Environmentalists Should Stop Self-Defeating War on Clean Alternative Energy

FROM-National Policy Analysis
by Caroline May

Environmentalists are engaged in a misguided legislative battle against a drilling method that increases our reserves of natural gas - an environmentally sound and economical energy source.

According to a report by the Potential Gas Committee (PGC), drilling innovations such as hydraulic fracturing (or hydrofracking) have increased the amount of retrievable natural gas resources in the U.S. by 35% since its last report was issued in 2006.1

The PGC's estimated gas reserves of 2.07 quadrillion cubic feet - the equivalent of 350 billion oil barrels, an amount equal to Saudi Arabia's known energy reserves - could help reduce America's dependence on foreign oil.2

A 2008 Pennsylvania State University study estimated that in the next ten years the development and retrieval of these vast natural gas reserves with hydrofracking would create 100,000 new jobs and provide America with clean energy worth upwards of $1 trillion.3

Even environmentalists recognize the benefits of increased use of natural gas, which emits roughly 30% less carbon dioxide than oil for each unit of energy produced.4 As Carl Pope, President of the Sierra Club, wrote in support of this fossil fuel, "We can produce cleaner, lower carbon, cheaper domestic fuels -- it's called natural gas."5

Nevertheless, liberals in both houses of Congress have been pushing legislation that would subject the hydrofracking process to onerous new regulation.6,7

In June, Rep. Daina DeGette (D-CO), Rep. Maurice Hinchey (D-N.Y.), and Rep. Jared Polis (D-Colo) introduced the "Fracturing Responsibility and Awareness of Chemicals Act" ("FRAC Act"). That same month Sen. Bob Casey, (D-PA.), and Sen. Chuck Schumer, (D-NY) introduced a companion bill on the Senate side.8

The "FRAC Act" would amend the Safe Drinking Water Act's provision pertaining to underground injection to include hydrofracking and require companies employing hydrofacking to publicly disclose the trade-secret chemicals involved in the process.9

Proponents of the measure argue that hydrofracking, which entails sending a mixture of water, sand, and chemicals underground to release the natural gas below the surface, causes water pollution and poses a health risk to nearby population.10

Liberals have used the energy giant Halliburton's investment and interest in the technology as way to rally their base - which has long demonized the company.

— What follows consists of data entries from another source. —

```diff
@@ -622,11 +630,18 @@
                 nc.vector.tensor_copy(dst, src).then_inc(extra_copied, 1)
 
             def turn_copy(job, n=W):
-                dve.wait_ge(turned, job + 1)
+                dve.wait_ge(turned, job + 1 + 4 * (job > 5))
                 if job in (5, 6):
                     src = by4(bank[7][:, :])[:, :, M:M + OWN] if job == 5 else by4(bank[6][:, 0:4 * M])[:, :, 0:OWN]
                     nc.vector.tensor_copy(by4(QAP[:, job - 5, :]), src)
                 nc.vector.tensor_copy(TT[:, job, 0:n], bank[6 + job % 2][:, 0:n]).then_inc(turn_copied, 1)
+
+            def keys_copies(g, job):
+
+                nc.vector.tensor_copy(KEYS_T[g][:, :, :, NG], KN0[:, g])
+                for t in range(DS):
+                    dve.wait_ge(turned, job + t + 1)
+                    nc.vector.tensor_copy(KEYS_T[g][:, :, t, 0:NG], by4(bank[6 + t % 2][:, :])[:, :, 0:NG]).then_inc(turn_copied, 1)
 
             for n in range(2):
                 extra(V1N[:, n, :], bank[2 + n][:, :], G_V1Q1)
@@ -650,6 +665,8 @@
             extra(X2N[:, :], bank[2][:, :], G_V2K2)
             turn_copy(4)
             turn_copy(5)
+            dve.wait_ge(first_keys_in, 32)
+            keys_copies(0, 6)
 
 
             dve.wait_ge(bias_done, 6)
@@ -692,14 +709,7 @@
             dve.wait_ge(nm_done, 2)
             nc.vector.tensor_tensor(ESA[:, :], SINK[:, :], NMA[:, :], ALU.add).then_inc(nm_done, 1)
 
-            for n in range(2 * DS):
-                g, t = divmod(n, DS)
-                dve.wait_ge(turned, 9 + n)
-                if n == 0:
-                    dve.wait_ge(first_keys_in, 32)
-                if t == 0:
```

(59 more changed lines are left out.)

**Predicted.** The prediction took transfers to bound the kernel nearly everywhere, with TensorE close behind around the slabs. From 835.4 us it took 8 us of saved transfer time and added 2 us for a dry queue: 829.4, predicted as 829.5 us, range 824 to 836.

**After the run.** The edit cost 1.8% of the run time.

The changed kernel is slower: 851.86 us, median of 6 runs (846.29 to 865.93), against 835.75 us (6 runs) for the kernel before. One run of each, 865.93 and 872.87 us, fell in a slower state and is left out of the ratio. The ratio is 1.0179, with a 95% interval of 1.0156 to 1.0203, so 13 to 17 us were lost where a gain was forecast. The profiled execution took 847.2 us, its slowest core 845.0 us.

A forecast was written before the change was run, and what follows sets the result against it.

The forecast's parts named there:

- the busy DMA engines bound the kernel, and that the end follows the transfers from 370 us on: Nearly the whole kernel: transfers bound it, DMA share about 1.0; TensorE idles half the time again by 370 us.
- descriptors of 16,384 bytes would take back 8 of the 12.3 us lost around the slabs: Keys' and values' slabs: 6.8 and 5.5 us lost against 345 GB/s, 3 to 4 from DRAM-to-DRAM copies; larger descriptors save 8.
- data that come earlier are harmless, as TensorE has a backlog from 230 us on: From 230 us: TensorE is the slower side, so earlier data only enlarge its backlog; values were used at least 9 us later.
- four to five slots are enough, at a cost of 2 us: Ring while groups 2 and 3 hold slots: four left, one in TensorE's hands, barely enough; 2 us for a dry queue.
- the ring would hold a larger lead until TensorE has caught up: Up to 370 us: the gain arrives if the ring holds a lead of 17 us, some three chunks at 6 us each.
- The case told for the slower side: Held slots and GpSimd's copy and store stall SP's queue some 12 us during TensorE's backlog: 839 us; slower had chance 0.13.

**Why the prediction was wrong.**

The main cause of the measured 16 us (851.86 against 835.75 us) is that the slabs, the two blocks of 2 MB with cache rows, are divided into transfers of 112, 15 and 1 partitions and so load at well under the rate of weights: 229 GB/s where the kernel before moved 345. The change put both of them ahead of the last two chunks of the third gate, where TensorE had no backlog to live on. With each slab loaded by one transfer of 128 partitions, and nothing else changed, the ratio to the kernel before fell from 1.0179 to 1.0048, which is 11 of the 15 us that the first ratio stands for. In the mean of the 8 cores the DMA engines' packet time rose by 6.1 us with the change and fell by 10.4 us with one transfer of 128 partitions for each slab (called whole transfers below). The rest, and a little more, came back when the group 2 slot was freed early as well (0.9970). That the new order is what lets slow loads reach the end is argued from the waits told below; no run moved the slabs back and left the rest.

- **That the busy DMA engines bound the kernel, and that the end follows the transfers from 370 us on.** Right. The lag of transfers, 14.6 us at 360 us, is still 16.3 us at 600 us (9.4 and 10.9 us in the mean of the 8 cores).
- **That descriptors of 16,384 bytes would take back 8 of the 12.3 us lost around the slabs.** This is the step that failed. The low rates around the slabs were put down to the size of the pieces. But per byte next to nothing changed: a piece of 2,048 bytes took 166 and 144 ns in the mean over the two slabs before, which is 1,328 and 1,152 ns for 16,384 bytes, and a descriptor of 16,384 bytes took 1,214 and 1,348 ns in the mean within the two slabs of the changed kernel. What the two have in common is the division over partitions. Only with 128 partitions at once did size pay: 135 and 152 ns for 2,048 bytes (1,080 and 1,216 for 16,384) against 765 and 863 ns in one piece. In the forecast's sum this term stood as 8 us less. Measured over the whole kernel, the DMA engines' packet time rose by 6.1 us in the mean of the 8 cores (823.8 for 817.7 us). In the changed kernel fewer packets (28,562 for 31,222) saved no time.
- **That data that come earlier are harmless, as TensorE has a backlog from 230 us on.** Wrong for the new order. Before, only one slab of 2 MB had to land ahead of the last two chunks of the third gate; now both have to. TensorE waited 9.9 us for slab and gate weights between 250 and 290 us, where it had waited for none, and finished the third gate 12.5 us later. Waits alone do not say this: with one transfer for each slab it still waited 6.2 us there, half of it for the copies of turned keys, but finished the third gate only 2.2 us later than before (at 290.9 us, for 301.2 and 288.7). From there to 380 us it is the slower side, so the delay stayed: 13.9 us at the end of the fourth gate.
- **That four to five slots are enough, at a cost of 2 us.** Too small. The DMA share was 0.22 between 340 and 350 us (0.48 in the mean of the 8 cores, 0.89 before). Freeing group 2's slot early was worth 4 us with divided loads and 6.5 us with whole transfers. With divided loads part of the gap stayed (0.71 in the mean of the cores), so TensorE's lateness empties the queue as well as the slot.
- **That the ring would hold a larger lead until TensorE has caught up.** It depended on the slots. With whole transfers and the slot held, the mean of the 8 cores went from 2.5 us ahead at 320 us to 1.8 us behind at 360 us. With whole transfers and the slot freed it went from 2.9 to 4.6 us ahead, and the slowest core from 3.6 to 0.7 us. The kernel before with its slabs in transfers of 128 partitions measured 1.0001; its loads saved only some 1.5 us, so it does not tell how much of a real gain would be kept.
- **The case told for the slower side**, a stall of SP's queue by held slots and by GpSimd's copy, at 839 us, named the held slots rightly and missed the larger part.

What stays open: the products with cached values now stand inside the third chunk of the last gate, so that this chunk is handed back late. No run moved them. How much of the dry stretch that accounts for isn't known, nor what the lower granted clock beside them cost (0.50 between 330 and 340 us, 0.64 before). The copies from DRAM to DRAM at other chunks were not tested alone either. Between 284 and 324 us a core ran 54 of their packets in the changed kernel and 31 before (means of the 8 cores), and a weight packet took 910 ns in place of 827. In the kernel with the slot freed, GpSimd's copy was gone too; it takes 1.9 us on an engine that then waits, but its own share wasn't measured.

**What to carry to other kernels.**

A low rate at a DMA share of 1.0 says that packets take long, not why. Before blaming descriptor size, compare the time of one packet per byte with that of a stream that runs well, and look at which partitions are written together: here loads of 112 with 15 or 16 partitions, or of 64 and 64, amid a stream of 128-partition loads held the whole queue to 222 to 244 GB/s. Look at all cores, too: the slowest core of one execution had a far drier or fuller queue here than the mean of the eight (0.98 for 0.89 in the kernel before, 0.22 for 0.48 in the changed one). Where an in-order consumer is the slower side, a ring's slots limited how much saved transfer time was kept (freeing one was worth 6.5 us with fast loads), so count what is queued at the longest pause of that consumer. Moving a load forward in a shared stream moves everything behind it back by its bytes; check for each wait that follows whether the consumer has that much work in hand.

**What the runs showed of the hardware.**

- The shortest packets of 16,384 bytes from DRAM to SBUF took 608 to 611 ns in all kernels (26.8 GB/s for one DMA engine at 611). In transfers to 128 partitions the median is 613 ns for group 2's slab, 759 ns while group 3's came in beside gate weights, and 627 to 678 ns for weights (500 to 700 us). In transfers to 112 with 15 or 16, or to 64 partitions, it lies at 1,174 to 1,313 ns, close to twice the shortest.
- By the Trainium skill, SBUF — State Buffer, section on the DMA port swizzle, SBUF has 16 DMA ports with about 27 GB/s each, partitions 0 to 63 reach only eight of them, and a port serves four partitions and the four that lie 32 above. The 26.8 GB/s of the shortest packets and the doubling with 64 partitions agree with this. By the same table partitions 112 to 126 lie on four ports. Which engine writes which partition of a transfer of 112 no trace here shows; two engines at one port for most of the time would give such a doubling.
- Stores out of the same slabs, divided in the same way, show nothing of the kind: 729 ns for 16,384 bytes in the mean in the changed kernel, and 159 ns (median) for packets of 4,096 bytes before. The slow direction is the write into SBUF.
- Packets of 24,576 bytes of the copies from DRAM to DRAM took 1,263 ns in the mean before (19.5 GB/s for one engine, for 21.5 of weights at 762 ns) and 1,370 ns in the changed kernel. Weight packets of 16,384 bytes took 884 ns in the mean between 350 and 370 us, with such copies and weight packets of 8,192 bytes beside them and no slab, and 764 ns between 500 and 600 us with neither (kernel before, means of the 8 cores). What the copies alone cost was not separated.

They point to a provision in the 2005 energy bill – dubbed by critics as the "Halliburton loophole" - that stripped the Environmental Protection Agency of its power to regulate hydrofracking facilities as evidence of chicanery at the hands of then-Vice President Dick Cheney (former CEO and chairman of the company from 1995-2000).11

But hydrofracking is not the destructive process environmentalist would have the public believe. It has been in existence and undergone extensive development and studies since 1940, when Halliburton invented the ground-breaking gas extraction method.12

According to a 2004 EPA study, there have been "…no confirmed cases that are linked to fracturing fluid injection into coal bed methane (CBM) wells or subsequent underground movement of fracturing fluids. Further, although thousands of CBM wells are fractured annually, EPA did not find confirmed evidence that drinking water wells have been contaminated by hydraulic fracturing fluid injection into CBM wells."13

Dr. Bernard L. Weinstein of Southern Methodist University explained, "All but one percent of the fracturing mixture is made up of water and sand, so the small amount of chemicals and additives is well diluted."14

Industry is capitalizing on the great potential of hydrofracking, but the "FRAC Act" could put the process at risk in the future.

Exxon Mobil announced last December plans to purchase the natural gas conglomerate XTO Energy in a deal worth about $41 billion.15 Included in the contract, however, was an exit clause voiding the acquisition if Congress enacts a law that outlaws hydrofracking or makes it "commercially impracticable."16

Instead of subsidizing impractical alterative energy schemes, Congress should advance the one alternative energy source that is both clean and economically viable: natural gas.

It can do so by simply getting out of the way.